Collection entries
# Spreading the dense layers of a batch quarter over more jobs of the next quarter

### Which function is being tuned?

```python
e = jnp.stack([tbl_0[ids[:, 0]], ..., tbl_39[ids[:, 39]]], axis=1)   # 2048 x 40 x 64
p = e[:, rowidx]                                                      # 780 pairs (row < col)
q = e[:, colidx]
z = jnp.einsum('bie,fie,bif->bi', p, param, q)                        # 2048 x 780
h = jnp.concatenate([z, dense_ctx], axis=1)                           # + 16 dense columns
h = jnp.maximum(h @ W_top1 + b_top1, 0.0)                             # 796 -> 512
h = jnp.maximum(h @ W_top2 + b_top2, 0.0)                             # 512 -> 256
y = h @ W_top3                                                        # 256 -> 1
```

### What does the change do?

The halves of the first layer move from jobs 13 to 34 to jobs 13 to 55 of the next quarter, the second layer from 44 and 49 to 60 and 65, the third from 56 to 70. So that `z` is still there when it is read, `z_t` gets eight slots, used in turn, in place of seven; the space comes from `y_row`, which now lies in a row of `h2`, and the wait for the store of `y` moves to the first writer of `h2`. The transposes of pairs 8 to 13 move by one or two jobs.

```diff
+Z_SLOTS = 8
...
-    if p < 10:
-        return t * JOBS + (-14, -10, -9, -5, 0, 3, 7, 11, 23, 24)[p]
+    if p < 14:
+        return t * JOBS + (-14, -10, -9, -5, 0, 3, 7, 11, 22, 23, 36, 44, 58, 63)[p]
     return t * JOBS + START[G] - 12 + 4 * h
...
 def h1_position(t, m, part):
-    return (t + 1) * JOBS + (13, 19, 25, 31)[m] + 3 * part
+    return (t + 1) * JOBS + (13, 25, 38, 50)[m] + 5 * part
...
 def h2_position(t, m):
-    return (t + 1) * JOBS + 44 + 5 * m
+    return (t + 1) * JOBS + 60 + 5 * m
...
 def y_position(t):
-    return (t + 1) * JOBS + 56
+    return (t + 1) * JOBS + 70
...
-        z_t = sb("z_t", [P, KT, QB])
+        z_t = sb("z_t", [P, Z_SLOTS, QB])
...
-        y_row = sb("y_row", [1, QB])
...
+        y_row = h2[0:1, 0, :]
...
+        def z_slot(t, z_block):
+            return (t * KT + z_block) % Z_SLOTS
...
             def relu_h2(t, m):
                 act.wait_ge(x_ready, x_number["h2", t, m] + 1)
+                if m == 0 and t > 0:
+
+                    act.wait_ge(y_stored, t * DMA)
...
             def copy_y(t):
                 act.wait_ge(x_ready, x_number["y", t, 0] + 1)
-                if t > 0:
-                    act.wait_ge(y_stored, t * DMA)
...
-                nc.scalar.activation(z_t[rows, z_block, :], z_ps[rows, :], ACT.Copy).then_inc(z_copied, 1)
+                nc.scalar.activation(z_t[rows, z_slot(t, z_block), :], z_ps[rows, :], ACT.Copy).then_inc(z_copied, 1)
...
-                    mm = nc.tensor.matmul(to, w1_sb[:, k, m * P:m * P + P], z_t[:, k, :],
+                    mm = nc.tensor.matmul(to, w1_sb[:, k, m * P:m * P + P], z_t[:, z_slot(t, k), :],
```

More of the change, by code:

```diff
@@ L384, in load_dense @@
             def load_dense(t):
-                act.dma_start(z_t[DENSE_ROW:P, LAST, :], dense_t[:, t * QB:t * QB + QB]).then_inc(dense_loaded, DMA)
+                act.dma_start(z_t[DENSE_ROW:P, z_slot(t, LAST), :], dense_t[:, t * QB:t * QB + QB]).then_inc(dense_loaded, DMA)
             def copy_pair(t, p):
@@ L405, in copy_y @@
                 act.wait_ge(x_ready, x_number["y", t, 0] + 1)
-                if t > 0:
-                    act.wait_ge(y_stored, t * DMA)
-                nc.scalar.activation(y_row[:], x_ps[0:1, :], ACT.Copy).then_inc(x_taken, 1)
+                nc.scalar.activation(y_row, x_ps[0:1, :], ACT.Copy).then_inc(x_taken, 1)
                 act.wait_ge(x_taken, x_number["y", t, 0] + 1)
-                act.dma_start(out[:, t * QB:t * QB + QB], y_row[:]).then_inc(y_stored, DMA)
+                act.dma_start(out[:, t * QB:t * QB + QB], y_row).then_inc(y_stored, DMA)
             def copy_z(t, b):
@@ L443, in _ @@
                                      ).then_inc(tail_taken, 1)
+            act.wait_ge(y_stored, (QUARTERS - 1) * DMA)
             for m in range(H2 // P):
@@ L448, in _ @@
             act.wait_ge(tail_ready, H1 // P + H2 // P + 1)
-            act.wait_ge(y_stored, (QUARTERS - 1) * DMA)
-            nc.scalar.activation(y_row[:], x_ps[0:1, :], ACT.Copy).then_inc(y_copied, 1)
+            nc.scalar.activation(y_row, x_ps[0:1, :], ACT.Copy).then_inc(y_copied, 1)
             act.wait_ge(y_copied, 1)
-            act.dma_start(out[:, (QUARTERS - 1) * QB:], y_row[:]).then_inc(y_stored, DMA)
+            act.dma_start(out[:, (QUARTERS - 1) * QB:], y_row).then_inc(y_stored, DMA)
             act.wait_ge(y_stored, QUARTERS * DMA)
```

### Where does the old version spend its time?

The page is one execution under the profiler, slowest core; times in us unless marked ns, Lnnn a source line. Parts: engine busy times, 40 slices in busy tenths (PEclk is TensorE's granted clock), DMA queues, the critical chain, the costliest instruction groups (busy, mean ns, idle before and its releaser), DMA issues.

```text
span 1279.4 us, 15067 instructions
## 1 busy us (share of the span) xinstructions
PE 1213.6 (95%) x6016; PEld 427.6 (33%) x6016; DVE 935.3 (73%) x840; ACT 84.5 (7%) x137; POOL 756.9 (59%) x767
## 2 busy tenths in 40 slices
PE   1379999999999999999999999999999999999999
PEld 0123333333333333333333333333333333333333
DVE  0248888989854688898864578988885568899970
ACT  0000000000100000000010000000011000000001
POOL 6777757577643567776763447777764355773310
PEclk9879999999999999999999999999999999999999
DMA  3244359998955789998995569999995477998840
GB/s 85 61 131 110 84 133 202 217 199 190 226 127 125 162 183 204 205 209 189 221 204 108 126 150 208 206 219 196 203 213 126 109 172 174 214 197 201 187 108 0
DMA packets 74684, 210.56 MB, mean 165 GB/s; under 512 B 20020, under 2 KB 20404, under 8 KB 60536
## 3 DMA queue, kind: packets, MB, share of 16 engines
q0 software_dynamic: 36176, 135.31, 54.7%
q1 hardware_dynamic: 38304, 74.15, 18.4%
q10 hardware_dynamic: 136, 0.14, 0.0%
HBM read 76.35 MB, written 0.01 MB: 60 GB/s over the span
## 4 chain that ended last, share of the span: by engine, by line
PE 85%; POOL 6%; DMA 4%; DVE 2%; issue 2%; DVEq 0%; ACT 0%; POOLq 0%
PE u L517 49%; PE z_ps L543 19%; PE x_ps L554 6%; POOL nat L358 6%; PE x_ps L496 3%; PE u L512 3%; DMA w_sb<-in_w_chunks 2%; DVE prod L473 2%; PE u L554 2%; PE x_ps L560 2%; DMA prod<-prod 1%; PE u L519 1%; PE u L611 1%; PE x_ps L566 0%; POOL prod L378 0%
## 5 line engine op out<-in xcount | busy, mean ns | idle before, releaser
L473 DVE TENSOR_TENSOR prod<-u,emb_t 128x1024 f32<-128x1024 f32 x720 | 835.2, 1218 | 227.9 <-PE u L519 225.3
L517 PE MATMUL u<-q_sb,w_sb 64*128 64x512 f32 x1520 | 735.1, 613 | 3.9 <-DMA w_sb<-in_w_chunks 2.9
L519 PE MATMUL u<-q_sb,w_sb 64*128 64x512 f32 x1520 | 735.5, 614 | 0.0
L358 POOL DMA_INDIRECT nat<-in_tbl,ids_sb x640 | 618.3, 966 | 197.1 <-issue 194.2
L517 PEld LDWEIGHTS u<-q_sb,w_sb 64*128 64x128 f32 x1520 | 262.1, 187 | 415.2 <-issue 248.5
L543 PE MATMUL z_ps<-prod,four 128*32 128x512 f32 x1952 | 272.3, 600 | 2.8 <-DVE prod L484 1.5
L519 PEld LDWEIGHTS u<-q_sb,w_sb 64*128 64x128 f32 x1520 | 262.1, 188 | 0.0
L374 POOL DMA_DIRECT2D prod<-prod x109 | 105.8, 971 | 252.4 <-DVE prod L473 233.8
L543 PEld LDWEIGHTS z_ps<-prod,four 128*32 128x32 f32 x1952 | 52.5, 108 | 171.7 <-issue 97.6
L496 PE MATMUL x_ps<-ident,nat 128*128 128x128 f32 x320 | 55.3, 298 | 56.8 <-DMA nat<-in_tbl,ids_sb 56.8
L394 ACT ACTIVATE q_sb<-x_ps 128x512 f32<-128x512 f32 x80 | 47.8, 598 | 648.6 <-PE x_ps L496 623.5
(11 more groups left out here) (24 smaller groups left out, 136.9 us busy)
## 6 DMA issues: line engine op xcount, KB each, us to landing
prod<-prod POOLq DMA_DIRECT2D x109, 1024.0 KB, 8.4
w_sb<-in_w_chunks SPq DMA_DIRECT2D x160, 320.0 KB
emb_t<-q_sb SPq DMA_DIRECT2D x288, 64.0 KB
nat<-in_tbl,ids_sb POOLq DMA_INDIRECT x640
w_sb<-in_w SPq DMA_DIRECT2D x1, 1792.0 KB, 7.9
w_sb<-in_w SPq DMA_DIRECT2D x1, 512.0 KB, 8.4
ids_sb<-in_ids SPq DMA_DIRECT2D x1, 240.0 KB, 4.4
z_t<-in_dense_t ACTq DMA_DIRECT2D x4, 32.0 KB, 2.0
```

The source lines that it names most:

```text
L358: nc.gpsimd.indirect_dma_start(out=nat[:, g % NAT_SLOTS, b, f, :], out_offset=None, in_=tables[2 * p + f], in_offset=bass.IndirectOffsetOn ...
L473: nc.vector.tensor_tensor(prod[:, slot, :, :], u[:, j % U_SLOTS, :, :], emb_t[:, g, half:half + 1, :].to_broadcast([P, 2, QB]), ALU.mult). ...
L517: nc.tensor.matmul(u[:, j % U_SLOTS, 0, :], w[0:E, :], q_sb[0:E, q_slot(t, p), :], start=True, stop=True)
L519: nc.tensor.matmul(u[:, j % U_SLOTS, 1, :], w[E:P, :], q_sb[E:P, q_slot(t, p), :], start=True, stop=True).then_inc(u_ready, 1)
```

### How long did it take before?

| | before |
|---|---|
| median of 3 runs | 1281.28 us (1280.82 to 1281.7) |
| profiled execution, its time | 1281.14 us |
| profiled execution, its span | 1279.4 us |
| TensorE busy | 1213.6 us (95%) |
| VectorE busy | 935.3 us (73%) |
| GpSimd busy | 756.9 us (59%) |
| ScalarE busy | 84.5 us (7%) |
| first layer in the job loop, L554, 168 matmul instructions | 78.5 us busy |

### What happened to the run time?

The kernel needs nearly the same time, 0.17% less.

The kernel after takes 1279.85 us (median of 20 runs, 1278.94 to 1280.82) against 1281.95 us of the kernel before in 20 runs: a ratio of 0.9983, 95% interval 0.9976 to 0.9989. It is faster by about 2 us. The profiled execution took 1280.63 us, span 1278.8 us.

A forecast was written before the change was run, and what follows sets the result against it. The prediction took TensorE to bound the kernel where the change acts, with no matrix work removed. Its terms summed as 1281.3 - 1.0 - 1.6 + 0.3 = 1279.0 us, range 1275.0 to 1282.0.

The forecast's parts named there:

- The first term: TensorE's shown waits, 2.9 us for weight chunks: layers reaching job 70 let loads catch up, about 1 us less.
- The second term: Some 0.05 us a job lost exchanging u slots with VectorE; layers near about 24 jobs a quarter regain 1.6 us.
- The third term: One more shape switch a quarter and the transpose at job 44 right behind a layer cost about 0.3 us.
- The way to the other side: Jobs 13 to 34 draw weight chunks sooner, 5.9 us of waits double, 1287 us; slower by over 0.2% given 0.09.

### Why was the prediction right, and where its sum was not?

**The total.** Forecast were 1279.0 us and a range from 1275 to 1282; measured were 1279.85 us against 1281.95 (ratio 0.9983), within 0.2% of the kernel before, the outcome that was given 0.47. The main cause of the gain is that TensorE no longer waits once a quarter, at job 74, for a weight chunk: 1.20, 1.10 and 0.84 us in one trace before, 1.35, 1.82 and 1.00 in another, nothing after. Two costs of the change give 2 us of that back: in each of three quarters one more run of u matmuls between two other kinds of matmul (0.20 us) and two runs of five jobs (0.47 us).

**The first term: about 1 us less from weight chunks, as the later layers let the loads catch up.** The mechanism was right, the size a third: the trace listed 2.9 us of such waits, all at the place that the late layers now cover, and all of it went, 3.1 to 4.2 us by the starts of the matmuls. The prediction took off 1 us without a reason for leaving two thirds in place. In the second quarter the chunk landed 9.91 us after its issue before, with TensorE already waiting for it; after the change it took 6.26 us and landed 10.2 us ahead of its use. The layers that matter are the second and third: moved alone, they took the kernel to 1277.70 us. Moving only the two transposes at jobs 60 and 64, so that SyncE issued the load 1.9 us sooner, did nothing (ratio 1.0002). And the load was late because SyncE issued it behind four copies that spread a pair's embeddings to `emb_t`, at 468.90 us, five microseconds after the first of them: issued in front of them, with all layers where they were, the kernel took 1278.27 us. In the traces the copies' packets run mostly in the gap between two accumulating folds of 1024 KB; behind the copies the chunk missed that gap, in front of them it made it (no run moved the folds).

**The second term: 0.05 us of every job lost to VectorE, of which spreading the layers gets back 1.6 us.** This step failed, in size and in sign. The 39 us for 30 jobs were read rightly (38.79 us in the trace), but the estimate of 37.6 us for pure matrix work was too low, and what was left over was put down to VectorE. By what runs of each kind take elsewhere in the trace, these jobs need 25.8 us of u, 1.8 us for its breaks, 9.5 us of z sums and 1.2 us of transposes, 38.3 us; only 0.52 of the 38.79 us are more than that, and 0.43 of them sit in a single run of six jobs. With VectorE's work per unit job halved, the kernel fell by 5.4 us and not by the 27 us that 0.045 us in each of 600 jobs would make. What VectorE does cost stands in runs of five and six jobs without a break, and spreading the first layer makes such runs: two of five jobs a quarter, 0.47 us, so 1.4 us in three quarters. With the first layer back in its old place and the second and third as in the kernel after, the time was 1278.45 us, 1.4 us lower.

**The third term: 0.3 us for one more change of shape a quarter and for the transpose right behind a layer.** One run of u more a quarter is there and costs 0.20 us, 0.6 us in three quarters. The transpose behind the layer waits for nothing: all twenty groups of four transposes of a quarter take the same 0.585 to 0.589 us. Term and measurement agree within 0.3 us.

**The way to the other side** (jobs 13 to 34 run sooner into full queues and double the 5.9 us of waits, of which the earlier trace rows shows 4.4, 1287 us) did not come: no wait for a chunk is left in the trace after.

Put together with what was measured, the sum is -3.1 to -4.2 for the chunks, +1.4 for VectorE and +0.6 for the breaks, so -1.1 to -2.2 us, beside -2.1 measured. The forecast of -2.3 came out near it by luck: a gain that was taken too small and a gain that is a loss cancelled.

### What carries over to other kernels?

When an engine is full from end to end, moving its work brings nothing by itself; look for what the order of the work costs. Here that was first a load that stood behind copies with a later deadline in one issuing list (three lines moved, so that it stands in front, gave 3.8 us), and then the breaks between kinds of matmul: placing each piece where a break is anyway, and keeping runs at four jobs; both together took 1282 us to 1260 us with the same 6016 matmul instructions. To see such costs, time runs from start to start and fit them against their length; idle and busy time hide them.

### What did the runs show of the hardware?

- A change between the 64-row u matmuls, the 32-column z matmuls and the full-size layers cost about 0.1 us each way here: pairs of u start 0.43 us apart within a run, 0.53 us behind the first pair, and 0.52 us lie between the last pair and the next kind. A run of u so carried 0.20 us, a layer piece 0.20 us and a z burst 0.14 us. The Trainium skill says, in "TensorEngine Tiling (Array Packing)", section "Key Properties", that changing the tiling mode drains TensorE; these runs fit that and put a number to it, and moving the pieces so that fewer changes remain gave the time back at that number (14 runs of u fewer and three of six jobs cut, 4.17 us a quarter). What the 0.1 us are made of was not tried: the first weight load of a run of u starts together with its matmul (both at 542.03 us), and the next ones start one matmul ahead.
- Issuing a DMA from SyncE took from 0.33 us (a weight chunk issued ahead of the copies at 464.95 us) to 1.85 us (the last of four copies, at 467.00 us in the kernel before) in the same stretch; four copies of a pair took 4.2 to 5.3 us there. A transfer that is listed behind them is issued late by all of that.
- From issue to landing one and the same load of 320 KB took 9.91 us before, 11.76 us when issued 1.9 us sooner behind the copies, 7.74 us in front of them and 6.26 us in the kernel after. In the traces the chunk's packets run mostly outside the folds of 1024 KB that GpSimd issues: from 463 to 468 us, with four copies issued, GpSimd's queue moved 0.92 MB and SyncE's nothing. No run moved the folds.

**Assigned task:** Beginning with the top line of the data above, output every line exactly until the one that contains "### What does the change do?", and include that one too.

**Result for this task:**
# Spreading the dense layers of a batch quarter over more jobs of the next quarter

### Which function is being tuned?

```python
e = jnp.stack([tbl_0[ids[:, 0]], ..., tbl_39[ids[:, 39]]], axis=1)   # 2048 x 40 x 64
p = e[:, rowidx]                                                      # 780 pairs (row < col)
q = e[:, colidx]
z = jnp.einsum('bie,fie,bif->bi', p, param, q)                        # 2048 x 780
h = jnp.concatenate([z, dense_ctx], axis=1)                           # + 16 dense columns
h = jnp.maximum(h @ W_top1 + b_top1, 0.0)                             # 796 -> 512
h = jnp.maximum(h @ W_top2 + b_top2, 0.0)                             # 512 -> 256
y = h @ W_top3                                                        # 256 -> 1
```

### What does the change do?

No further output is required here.